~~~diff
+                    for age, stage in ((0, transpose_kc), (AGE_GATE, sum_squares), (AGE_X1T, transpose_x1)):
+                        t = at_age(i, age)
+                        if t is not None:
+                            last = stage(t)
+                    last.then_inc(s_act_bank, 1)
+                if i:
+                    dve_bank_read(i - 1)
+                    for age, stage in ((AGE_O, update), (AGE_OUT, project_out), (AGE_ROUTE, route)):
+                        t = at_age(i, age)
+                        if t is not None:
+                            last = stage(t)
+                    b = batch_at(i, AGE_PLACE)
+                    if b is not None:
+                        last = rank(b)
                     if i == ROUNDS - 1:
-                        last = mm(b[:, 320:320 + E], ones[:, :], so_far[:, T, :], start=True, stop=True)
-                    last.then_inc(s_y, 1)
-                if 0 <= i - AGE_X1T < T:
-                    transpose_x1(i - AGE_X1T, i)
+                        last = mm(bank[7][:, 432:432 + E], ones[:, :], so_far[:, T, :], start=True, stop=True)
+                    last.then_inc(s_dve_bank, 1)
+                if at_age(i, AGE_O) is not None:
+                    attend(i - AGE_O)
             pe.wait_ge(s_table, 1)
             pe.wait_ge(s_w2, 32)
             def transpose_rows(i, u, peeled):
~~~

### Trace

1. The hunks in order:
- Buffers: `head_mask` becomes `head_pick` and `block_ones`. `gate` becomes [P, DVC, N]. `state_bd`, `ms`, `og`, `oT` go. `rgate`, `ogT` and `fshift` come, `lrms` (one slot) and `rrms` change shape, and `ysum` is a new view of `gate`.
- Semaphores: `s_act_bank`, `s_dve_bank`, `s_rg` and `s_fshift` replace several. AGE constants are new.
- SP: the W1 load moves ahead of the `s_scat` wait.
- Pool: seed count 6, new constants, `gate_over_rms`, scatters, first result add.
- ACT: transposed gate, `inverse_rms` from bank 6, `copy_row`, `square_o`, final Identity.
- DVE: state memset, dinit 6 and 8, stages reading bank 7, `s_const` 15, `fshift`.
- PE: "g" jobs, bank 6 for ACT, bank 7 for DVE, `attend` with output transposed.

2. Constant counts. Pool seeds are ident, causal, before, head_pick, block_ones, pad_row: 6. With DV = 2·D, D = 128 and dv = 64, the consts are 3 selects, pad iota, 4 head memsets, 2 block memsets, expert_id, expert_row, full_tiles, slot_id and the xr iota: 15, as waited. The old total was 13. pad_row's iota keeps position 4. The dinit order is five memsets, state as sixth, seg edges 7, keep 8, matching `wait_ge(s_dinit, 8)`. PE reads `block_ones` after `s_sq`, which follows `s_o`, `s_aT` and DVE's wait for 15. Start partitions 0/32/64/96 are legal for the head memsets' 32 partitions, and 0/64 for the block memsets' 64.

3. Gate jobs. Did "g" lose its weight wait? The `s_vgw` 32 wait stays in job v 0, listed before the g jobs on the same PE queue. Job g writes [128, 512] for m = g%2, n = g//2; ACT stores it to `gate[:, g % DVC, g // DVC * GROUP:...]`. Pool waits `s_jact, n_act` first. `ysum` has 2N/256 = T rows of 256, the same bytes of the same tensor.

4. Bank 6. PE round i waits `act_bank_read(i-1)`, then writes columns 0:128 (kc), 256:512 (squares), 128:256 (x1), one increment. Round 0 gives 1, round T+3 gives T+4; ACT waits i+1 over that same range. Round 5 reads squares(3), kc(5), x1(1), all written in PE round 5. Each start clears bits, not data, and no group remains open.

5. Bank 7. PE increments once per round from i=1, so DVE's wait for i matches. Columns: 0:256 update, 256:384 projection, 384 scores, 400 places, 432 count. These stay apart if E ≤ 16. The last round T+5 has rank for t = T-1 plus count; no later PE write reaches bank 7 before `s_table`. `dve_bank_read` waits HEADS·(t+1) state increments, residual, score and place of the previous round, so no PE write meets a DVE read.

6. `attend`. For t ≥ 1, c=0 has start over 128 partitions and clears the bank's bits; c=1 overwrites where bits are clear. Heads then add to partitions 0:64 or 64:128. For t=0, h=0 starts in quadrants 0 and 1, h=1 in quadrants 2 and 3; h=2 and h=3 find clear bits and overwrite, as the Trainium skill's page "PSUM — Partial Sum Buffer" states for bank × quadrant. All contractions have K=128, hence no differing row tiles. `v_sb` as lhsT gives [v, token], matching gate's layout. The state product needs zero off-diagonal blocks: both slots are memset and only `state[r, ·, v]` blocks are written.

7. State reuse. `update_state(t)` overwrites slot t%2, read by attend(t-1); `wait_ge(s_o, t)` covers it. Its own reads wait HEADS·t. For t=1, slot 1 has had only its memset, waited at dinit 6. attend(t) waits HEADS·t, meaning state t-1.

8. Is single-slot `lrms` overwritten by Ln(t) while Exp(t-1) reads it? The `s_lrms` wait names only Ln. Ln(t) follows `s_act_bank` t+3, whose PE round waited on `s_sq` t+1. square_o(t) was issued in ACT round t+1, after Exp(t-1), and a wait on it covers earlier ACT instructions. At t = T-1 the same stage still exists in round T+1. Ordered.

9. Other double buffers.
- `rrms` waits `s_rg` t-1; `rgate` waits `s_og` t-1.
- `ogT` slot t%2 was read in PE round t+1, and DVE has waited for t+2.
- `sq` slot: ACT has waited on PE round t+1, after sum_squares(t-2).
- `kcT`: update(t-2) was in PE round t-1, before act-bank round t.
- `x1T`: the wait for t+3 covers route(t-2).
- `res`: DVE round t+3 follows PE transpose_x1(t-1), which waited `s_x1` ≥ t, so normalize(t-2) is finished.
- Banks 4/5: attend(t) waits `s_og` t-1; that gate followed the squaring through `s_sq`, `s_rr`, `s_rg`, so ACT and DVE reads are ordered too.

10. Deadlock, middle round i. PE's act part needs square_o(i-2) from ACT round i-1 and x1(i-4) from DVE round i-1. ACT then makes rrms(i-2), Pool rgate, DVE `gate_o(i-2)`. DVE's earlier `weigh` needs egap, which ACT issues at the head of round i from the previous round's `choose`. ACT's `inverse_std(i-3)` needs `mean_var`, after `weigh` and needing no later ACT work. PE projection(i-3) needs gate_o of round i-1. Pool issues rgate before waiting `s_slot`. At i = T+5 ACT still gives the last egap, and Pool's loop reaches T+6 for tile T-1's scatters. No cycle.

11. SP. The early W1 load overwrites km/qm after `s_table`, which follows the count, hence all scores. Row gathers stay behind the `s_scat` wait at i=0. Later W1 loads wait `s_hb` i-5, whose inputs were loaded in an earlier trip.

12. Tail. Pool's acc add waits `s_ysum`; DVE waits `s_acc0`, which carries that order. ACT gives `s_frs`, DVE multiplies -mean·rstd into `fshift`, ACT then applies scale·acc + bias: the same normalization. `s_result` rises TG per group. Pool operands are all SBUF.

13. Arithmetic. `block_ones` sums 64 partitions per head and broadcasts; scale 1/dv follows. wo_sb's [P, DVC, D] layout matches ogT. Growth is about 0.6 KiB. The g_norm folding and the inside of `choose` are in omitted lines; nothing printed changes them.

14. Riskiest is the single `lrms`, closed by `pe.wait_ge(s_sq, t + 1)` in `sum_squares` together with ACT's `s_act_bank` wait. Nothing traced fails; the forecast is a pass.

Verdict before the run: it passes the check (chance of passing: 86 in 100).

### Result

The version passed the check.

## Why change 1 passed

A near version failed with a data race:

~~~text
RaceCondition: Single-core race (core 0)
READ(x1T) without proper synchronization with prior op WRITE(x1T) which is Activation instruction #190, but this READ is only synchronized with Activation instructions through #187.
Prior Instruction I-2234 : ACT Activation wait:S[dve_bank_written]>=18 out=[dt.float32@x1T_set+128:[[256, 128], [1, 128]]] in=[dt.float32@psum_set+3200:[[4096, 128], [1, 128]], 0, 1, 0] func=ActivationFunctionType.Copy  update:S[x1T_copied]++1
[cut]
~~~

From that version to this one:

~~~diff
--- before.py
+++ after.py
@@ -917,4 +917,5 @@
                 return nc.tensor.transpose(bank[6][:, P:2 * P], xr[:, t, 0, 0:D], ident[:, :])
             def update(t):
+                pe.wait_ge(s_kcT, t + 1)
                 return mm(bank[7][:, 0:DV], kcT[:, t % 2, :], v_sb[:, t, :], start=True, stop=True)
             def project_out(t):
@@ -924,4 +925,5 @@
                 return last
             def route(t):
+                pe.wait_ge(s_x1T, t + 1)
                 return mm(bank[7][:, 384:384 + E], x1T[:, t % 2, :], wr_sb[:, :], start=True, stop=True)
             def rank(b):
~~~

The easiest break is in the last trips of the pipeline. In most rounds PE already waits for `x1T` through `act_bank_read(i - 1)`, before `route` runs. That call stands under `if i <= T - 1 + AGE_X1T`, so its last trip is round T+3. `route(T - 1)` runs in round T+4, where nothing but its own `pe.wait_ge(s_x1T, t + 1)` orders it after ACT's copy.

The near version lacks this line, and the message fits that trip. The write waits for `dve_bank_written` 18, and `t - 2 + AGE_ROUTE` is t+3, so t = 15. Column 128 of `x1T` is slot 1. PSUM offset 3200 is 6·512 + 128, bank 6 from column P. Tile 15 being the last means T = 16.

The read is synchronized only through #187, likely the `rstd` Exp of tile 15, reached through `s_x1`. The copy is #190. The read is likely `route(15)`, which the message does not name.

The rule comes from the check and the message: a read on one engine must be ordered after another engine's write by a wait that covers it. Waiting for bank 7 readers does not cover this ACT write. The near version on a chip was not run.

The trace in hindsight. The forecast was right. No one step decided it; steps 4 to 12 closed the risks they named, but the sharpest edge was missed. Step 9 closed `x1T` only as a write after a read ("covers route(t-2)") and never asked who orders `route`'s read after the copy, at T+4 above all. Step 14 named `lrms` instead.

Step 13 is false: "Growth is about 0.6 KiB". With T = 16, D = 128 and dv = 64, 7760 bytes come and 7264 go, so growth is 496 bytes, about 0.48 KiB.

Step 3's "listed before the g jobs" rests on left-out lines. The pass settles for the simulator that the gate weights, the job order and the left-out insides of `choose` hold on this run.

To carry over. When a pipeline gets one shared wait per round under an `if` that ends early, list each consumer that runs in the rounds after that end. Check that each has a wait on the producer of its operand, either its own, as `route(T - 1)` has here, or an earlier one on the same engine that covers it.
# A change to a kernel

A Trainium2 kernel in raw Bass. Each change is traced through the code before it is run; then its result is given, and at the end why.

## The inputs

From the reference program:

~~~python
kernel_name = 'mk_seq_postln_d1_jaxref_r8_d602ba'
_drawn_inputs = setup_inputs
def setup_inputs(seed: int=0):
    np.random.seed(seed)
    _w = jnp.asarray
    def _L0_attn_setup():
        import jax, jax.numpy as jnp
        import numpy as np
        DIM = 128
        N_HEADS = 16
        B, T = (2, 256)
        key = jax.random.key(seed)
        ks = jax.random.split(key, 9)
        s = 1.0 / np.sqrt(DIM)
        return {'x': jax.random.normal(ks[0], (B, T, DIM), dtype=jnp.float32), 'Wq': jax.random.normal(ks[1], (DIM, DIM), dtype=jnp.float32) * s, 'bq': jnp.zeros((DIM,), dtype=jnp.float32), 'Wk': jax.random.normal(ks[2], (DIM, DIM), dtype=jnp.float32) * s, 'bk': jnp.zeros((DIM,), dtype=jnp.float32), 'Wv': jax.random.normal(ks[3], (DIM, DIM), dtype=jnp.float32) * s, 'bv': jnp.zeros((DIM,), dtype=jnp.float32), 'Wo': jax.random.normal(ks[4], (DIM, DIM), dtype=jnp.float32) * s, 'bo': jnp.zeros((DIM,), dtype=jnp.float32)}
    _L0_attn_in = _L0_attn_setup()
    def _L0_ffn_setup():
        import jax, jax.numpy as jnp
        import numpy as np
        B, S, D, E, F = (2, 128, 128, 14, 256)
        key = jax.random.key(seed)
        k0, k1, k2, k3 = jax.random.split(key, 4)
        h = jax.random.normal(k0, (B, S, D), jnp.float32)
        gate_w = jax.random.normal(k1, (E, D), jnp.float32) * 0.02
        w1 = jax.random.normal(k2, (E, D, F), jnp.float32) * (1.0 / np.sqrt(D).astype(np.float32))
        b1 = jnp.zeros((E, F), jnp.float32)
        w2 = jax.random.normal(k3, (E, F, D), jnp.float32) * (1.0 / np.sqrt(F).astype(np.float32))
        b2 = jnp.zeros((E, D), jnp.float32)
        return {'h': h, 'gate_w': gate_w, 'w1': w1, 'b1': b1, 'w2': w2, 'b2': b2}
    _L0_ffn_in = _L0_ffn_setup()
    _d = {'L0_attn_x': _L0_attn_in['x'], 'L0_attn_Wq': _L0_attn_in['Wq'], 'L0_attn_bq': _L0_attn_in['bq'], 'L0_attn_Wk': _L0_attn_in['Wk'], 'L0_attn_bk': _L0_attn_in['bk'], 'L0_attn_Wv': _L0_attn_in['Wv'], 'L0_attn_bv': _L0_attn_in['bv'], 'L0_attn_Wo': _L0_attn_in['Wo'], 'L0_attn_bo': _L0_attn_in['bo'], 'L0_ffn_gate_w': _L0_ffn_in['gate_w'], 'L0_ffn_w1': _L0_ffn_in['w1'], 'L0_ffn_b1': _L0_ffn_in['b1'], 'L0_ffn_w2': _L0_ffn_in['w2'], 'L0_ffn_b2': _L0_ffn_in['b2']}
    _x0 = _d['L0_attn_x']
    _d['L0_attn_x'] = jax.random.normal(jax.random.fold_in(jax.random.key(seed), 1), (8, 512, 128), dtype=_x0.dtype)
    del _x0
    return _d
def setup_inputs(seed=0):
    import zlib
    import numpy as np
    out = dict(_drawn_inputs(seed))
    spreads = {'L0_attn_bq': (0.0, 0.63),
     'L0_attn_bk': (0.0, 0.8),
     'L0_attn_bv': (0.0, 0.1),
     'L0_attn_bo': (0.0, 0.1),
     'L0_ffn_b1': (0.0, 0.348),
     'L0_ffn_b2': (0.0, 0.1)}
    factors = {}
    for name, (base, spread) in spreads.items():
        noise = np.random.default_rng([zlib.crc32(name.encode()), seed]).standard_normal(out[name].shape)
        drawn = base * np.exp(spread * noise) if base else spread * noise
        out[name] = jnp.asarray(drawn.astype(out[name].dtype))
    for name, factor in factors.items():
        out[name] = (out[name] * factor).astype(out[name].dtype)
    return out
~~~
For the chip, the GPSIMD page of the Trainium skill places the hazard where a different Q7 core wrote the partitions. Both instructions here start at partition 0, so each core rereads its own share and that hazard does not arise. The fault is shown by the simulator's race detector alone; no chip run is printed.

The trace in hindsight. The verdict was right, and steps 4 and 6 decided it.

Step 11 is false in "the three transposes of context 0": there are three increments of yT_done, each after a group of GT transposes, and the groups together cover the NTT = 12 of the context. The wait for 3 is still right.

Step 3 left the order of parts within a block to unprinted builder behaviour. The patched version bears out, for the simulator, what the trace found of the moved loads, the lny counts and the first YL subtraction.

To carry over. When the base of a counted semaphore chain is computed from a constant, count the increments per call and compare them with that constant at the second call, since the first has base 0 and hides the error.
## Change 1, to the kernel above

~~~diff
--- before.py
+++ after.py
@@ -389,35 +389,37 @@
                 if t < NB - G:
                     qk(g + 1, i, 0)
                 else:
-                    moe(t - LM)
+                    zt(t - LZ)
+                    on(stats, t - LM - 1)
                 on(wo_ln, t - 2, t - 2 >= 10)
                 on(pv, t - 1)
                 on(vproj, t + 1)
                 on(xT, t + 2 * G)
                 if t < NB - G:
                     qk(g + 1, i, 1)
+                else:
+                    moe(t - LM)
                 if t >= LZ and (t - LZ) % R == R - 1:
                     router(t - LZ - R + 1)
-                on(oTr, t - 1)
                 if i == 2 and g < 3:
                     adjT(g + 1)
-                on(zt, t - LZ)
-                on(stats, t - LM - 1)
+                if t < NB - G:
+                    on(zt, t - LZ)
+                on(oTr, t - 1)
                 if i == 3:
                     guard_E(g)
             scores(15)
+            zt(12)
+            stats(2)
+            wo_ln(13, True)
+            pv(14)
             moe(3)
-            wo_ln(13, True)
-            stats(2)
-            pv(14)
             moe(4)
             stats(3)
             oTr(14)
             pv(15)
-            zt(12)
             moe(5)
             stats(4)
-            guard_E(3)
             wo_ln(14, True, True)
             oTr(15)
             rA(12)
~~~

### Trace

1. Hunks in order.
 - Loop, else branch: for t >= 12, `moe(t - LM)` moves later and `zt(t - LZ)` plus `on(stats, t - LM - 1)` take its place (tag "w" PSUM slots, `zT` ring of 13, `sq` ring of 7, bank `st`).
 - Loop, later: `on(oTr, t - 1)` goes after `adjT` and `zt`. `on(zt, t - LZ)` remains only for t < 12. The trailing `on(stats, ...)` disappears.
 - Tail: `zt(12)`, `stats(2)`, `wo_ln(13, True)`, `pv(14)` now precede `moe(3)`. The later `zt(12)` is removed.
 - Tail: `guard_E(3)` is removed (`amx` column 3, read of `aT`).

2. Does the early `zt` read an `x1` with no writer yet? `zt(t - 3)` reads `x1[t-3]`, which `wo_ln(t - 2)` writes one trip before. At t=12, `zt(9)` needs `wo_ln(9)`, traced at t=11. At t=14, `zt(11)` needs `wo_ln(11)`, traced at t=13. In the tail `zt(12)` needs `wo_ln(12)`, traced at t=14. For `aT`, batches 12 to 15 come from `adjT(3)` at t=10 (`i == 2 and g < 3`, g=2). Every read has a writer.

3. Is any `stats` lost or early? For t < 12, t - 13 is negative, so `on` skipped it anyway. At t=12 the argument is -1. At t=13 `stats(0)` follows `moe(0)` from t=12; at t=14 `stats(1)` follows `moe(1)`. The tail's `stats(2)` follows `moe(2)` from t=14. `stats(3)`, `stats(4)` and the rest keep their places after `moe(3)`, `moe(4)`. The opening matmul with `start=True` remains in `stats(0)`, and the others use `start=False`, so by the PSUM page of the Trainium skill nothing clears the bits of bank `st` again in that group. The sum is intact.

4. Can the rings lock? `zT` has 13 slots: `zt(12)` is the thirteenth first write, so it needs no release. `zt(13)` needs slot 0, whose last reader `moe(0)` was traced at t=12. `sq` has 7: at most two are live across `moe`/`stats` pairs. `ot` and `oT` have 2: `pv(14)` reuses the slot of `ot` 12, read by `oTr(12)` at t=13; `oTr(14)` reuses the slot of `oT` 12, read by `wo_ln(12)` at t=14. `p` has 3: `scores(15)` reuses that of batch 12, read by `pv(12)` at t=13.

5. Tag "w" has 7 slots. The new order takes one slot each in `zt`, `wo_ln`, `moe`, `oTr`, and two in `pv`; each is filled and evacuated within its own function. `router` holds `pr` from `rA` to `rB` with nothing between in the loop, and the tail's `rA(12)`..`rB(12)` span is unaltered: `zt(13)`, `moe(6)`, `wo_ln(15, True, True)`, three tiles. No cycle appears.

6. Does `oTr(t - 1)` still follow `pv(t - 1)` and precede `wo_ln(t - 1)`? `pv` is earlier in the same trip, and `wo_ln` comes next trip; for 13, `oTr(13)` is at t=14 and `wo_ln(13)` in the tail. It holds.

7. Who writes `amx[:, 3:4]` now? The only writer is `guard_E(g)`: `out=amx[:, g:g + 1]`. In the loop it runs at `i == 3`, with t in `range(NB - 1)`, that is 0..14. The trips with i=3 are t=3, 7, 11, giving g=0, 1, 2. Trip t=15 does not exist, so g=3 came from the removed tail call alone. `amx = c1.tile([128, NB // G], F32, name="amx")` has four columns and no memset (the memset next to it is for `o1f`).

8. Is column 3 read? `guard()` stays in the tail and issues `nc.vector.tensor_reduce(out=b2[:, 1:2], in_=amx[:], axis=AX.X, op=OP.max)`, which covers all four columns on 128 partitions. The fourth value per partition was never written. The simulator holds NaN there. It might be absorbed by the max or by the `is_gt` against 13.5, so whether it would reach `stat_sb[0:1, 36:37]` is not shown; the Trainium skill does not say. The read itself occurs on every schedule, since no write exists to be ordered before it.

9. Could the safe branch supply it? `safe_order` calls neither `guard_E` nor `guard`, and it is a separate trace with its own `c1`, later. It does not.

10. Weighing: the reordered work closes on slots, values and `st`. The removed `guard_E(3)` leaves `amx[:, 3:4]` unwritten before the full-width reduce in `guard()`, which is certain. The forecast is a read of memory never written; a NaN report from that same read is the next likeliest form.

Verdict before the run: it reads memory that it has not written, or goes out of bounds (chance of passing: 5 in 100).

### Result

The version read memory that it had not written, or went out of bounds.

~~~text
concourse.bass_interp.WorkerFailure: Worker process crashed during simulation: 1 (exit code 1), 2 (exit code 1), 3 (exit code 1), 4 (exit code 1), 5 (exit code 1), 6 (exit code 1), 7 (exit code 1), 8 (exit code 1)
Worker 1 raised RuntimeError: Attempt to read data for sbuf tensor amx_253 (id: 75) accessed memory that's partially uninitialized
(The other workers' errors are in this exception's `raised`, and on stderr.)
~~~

==*==

**TASK PROMPT:** Based on the entries above, give the number of lines with the string "rrms" and no further text.

**EXERCISE OUTPUT:** 3